Dünkü Small Faces girişinin ardından, hem bu grupla bağlantılı hem de blogdaki eksiklerden biri olan Humble Pie ile devam edelim. Small Faces'ın iç çatışmaları sonucunda ayrılan Steve Marriot yine kendisi gibi vokalist / gitarist olan Peter Frampton ile bir araya gelip Humble Pie'ı kuruyorlar. Frampton grupta çok fazla durmuyor, 2 albümün ardından  ayrılıyor ama Humble Pie kendi efsanesini yaratmayı başarıyor. Bu grup da dün bahsetmeye çalıştığımız gibi Rock müziğine katkısı büyük olan gruplardan. Katkıları çok iyi müzik, değişik işler filan olarak düşünmemek gerekiyor ama. Humble Pie yaptığı Blues Rock ve Hard Rock ile biraz daha popüler bir hale gelip Rock'ın genişlemesine fırsat tanıyan gruplardan. Onların buna katkısı da böyle işte.

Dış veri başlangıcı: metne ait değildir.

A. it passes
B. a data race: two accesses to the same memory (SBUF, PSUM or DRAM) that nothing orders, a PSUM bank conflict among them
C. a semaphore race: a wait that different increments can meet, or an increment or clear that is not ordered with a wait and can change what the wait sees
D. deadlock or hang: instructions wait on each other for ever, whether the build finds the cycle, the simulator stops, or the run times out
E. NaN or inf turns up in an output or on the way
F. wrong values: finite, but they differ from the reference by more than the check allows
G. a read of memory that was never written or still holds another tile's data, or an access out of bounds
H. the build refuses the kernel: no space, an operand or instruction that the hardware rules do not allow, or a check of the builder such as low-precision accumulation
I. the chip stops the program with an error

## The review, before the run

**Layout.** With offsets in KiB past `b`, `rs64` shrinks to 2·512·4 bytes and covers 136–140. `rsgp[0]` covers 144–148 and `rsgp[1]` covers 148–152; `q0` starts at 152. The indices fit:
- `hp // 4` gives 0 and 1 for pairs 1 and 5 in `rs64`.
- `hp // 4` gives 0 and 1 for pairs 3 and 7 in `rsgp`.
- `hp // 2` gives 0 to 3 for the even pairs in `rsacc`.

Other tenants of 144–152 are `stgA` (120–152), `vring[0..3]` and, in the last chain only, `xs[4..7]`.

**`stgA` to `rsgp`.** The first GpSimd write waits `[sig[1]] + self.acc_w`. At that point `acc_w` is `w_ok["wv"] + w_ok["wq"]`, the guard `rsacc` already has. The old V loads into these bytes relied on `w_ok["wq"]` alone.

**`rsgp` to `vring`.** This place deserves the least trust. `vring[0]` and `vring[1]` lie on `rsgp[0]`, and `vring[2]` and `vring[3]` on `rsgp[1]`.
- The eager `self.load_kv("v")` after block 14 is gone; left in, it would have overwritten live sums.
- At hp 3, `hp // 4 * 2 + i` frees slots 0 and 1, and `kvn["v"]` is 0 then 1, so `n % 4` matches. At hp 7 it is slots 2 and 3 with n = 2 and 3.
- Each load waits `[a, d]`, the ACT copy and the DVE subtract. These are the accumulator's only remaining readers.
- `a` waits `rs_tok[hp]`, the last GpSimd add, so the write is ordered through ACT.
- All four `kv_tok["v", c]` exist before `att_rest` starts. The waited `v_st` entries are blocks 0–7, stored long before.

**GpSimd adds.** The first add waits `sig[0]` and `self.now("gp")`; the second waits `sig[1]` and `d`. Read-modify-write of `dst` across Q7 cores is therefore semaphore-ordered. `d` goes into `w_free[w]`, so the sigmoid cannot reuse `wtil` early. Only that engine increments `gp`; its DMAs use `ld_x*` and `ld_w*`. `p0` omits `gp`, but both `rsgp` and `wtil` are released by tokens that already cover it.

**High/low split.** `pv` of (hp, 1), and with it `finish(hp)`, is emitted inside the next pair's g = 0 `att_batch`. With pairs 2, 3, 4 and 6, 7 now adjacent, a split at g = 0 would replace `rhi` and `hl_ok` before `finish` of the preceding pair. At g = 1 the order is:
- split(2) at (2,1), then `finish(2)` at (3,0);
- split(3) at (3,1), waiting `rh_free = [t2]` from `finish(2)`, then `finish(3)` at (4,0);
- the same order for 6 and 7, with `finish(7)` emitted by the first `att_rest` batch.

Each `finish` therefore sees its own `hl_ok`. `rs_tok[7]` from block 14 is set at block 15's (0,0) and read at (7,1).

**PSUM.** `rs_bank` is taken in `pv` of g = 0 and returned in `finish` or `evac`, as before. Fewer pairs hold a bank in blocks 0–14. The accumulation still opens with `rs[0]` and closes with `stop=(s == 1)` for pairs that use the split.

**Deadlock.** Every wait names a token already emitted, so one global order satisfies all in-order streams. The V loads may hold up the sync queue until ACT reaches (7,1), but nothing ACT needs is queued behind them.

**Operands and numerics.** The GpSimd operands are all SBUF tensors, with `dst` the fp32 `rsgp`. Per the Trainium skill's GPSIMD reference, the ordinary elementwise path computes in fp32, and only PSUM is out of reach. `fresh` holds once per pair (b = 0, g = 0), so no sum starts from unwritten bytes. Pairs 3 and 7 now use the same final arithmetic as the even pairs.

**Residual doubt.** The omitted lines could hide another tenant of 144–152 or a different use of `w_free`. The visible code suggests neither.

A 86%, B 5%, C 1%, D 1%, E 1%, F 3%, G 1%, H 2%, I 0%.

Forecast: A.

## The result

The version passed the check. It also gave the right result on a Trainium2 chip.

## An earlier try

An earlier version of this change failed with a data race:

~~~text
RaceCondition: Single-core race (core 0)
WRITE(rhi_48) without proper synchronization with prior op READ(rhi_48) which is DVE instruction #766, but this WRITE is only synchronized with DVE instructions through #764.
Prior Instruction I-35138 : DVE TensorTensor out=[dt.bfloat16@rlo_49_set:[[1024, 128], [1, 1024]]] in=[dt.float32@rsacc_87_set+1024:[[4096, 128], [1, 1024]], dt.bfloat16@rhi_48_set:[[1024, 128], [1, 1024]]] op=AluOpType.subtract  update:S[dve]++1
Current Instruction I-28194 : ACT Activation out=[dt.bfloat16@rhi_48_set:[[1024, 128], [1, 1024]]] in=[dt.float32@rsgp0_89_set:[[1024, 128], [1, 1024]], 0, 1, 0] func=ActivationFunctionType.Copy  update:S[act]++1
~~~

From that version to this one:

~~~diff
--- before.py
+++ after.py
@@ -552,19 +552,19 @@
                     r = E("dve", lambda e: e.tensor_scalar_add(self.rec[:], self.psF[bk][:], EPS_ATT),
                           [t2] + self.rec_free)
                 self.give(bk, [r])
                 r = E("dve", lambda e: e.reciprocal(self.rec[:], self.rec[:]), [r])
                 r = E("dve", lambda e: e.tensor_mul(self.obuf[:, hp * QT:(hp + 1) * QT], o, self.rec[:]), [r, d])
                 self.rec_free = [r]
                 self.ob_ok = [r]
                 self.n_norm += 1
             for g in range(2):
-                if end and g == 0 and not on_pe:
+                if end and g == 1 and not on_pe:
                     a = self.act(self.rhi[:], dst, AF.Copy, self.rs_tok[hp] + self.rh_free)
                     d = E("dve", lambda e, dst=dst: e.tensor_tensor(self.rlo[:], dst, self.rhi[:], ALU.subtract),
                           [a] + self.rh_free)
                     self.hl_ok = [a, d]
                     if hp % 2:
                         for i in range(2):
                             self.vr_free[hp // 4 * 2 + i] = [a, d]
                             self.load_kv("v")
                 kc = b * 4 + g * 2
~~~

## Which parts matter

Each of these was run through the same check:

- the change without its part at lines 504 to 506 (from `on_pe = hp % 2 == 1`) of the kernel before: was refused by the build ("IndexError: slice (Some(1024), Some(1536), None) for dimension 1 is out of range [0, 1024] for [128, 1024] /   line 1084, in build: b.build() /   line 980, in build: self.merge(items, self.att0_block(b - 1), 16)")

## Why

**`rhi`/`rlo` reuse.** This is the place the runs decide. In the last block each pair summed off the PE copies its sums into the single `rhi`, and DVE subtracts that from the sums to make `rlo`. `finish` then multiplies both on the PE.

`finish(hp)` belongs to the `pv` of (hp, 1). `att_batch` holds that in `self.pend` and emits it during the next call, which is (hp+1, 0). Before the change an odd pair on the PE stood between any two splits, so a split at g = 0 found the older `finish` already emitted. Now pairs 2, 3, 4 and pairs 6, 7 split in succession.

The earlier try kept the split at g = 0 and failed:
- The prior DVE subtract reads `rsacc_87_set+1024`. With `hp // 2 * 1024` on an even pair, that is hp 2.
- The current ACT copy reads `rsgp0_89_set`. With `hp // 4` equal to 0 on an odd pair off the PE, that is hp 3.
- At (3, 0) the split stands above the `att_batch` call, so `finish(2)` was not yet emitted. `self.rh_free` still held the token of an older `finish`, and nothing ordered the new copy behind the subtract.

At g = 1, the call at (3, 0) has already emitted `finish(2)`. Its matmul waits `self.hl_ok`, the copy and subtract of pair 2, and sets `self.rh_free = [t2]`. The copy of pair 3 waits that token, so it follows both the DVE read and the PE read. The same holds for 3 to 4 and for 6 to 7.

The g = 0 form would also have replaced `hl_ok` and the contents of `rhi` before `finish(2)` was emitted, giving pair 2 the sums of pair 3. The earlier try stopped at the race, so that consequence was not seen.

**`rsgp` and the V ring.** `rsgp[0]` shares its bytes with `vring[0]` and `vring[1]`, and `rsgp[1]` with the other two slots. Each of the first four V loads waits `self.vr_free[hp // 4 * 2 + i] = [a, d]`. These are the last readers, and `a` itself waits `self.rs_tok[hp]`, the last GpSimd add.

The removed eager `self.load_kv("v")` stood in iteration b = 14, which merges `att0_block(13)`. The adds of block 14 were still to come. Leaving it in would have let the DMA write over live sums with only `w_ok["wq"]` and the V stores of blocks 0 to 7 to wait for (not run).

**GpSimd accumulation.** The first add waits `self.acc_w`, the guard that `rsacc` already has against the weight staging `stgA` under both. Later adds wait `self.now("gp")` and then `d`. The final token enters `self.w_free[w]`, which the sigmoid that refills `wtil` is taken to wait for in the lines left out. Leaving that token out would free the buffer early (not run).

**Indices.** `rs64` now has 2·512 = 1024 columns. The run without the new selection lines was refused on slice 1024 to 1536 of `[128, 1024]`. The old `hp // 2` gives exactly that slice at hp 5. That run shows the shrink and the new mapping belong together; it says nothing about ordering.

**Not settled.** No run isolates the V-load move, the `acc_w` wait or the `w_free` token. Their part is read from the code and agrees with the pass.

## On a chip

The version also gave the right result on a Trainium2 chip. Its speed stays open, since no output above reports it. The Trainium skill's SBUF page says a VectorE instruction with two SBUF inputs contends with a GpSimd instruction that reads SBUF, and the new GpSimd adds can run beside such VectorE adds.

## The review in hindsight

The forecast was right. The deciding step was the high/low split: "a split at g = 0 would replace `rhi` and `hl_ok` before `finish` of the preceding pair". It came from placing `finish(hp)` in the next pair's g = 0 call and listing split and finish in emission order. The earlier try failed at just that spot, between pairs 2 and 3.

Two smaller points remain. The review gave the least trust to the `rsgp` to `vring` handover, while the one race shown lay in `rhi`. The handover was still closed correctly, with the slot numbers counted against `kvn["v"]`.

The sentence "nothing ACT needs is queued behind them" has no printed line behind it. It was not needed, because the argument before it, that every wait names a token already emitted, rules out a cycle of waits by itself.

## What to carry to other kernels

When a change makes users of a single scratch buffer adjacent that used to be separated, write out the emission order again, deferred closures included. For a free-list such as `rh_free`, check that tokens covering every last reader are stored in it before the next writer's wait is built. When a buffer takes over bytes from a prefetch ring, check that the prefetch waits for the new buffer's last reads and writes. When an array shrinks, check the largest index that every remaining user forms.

Aynı yıl içerisinde bir araya gelip ilk albüm olan As Safe As Yesterday Is'in kayıtlarını (ikinci albüm Town & Country'i de kaydediyorlar 1969 yılı içerisinde) tamamlayan grup beklentilerini karşılayacak denli iyi tepkiler almışlar. Rolling Stone dergisi albüme 4 üzerinden 4 yıldız verirken "1969'un en iyi Blues Rock albümü" olarak da tanımlamış. Albümün İngiltere listelerinde 1 numaraya kadar yükselmesi de işin bir başka yönü tabi. 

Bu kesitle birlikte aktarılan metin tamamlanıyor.